Quantitative magnetic resonance elastography for polymer-gel dosimetry phantoms.

Commonly dose-responses of conventional dosimetric methods are affected by a saturation dose and are known to be limited when the delivered dose is relatively high. In contrast, elastic properties of polymer-gel dosimeter phantoms play major roles in a new dosimetry technique using magnetic resonance elastography (MRE). A single volume of polymer-gel dosimeter solution containing methacrylic and ascorbic acid in gelatin initiated by copper was prepared. The material was subsequently stored in cylindrical containers for future use as a biological tissue-mimicking phantom material. The phantom material was irradiated with gamma rays, where absorbed doses of 10-50 Gy were delivered.
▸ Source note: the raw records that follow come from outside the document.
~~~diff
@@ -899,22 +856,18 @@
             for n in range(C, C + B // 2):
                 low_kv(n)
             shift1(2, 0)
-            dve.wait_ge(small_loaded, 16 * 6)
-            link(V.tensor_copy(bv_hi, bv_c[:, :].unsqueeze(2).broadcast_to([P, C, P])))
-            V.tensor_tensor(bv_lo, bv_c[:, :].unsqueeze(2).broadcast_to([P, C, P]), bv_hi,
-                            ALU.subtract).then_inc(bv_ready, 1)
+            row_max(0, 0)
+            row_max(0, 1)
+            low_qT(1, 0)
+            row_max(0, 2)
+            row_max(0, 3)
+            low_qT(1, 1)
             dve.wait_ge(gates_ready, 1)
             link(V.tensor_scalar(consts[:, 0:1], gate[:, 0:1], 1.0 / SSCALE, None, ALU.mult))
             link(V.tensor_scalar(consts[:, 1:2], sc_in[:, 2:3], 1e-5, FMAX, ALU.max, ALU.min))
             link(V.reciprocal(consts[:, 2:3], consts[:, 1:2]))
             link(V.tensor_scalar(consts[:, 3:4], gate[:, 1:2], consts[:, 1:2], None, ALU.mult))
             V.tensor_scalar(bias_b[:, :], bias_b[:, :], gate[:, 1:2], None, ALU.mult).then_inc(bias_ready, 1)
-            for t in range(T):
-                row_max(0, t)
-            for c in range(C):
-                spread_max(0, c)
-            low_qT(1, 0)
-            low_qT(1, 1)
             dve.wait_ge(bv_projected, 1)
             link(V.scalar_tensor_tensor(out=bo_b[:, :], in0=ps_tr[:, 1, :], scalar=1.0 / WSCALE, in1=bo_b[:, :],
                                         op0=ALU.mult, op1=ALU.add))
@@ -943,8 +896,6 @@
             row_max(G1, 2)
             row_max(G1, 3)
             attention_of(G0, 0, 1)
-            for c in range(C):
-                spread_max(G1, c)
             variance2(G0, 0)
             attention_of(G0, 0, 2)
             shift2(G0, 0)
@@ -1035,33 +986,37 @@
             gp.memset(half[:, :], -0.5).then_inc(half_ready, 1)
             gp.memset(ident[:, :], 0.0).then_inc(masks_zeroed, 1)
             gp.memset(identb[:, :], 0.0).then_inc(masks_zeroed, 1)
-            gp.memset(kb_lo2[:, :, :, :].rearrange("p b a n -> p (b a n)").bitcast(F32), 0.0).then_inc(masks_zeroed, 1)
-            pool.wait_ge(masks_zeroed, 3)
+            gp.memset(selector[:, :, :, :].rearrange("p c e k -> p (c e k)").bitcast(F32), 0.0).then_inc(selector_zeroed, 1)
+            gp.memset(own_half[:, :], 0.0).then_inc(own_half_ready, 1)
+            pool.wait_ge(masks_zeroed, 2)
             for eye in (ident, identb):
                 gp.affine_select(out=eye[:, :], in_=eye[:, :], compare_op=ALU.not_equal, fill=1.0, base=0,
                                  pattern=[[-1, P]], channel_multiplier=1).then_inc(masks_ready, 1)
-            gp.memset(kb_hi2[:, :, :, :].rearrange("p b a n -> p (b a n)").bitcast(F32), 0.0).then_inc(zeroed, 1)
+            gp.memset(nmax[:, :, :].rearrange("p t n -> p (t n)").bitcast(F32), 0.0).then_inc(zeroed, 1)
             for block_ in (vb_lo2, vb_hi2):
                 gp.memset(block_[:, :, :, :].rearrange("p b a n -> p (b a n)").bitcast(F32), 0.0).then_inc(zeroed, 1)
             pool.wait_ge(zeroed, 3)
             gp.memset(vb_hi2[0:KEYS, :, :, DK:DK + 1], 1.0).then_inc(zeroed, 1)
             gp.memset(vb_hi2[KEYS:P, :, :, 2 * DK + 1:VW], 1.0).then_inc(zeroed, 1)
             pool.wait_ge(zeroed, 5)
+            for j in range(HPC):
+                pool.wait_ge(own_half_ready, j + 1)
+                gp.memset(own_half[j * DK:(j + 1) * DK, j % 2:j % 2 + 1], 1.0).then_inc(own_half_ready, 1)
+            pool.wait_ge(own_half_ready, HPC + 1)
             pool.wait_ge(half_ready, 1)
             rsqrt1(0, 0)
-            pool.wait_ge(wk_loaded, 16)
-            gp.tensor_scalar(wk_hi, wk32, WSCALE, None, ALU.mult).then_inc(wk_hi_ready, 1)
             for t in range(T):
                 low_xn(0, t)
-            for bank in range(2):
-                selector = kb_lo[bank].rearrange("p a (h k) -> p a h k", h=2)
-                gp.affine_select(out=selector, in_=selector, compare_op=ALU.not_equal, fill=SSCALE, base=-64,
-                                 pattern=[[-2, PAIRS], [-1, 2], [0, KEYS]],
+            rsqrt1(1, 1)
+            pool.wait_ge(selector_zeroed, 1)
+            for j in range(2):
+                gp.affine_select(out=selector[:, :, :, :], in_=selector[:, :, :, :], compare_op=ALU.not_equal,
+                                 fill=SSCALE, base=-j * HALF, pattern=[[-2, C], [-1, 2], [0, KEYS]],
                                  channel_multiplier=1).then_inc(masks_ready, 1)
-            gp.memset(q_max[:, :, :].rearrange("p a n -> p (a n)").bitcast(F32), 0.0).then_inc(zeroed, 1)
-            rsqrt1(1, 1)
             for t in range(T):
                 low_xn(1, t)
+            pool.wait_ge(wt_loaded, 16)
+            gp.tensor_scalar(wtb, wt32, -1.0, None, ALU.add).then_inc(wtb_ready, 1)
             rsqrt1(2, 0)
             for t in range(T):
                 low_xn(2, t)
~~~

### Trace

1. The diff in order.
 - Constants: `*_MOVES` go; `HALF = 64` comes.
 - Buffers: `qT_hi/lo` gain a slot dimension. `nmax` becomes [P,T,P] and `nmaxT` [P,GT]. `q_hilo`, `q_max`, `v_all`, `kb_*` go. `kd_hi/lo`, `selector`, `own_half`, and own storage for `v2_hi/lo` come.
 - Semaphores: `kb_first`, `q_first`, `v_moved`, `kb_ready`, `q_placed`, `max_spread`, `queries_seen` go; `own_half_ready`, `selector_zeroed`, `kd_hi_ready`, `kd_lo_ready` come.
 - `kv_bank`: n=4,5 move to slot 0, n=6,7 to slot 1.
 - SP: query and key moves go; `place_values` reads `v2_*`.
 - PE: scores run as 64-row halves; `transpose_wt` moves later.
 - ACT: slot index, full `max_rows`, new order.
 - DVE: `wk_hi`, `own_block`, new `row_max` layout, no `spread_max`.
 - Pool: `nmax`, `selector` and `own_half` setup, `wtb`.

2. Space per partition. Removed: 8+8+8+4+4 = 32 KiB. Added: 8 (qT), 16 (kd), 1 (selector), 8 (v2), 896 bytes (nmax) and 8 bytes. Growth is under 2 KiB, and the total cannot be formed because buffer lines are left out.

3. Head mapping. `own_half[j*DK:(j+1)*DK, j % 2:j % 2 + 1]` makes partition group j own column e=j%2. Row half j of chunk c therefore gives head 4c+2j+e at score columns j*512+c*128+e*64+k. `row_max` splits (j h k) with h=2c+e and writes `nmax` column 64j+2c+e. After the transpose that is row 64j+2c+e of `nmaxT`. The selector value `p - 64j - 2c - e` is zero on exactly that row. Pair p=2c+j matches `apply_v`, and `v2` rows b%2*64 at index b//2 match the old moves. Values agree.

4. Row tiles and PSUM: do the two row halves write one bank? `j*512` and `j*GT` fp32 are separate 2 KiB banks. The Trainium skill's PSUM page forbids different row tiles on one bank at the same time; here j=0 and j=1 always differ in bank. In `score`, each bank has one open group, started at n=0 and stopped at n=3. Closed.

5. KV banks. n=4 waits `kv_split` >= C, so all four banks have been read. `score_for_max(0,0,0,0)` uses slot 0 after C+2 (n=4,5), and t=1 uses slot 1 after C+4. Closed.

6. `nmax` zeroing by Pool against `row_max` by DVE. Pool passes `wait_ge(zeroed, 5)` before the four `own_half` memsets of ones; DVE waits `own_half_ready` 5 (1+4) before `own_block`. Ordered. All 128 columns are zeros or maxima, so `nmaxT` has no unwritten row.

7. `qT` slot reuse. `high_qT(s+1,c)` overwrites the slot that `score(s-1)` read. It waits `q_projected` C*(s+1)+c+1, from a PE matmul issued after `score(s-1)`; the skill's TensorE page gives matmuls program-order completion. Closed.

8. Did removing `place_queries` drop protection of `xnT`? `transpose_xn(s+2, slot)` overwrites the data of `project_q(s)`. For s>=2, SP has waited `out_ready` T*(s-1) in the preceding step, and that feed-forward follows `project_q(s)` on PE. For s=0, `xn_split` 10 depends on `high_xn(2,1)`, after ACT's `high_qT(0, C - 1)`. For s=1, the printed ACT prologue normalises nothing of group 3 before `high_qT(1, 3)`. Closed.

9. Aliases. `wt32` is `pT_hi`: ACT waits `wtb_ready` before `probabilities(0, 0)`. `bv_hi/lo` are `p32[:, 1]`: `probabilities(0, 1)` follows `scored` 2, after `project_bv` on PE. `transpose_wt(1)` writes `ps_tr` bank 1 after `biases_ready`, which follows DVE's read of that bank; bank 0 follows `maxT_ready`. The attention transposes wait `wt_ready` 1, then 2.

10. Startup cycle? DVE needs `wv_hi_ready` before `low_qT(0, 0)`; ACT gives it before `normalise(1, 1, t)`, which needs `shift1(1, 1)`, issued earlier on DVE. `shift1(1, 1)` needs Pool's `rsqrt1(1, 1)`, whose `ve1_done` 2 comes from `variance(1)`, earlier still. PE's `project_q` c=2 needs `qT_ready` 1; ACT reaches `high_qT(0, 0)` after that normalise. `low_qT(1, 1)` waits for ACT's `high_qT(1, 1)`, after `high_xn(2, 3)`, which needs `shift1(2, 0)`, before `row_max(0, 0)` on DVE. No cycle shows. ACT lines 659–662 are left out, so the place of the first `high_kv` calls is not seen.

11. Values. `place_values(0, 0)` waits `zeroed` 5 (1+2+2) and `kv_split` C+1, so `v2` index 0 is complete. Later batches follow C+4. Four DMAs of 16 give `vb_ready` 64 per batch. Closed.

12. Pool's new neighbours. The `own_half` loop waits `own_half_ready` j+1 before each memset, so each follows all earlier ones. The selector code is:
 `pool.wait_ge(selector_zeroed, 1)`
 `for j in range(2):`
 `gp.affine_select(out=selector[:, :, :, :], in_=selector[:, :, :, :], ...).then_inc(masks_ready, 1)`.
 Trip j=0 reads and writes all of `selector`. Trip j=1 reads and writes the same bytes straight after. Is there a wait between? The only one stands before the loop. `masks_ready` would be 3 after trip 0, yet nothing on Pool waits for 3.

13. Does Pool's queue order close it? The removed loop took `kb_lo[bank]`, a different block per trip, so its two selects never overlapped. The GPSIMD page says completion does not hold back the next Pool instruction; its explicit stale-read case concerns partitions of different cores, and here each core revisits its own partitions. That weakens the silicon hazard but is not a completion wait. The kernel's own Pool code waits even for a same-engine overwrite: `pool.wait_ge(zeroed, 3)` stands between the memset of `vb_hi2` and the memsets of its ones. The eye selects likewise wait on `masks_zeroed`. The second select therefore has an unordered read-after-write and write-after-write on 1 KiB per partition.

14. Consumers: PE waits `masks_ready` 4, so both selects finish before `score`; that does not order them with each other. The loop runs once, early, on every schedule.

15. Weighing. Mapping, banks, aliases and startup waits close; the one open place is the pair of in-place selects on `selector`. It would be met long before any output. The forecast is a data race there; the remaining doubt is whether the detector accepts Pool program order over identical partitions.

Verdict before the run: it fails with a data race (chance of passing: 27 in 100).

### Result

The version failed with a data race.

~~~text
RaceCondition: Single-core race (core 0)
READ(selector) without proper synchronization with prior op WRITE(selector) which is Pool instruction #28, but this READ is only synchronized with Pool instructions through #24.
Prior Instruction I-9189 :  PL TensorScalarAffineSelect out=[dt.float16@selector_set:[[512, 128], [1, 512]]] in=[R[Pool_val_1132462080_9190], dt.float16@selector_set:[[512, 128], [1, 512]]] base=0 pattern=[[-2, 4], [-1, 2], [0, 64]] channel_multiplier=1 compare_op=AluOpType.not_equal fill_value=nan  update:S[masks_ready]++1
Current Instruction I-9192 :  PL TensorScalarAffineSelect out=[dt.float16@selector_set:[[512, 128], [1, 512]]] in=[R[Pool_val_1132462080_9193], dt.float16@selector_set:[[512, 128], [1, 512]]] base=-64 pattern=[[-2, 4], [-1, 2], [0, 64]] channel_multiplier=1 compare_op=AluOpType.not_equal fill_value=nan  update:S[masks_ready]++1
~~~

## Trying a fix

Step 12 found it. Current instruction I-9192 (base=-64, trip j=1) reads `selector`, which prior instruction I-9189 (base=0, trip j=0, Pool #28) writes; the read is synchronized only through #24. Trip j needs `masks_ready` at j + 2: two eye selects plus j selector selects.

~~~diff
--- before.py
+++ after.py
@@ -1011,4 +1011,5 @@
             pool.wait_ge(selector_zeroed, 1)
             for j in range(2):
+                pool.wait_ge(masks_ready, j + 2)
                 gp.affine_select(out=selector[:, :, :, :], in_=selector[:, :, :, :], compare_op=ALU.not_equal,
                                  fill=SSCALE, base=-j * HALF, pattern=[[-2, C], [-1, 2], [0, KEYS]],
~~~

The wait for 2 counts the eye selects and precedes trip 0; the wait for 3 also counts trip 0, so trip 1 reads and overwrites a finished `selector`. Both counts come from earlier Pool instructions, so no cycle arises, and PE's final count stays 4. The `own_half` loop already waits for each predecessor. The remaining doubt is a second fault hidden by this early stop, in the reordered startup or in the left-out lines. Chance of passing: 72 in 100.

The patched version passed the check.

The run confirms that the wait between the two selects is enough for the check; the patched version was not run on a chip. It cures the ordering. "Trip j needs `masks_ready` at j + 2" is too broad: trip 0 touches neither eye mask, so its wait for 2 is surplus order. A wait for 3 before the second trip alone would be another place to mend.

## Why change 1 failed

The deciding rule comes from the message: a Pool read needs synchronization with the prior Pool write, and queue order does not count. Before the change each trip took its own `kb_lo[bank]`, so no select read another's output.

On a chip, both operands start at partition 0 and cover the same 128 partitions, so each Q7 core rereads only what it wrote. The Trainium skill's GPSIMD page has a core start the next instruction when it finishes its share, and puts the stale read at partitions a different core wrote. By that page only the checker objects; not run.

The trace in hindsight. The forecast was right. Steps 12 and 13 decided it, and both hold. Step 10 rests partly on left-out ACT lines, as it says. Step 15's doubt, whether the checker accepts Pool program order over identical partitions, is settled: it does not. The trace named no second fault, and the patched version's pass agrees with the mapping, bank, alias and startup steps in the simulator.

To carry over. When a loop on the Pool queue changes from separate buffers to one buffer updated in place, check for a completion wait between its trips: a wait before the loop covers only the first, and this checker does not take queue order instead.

To study the dynamic elastic behaviour, periodic mechanical external forces of 100-400 Hz were applied to generate shear waves in the samples. The radiation-induced changes in the shear modulus of the samples were estimated from wave-displacement images and converted to elastograms. The smallest and largest shear modulus values were approximately 2.10 ± 0.64 and 35.26 ± 2.85 kPa, respectively. The dynamic elastic response of the polymer-gel dosimeters showed an increased dependency with frequency. A linear relationship (R = 0.996) was observed between the integrated area and the absorbed dose of the samples. The elastograms clearly showed that the largest shear modulus values were in the irradiated region of the polymer-gel dosimeter phantoms. Quantitative values of the shear modulus of polymer-gel dosimeters were estimated using MRE.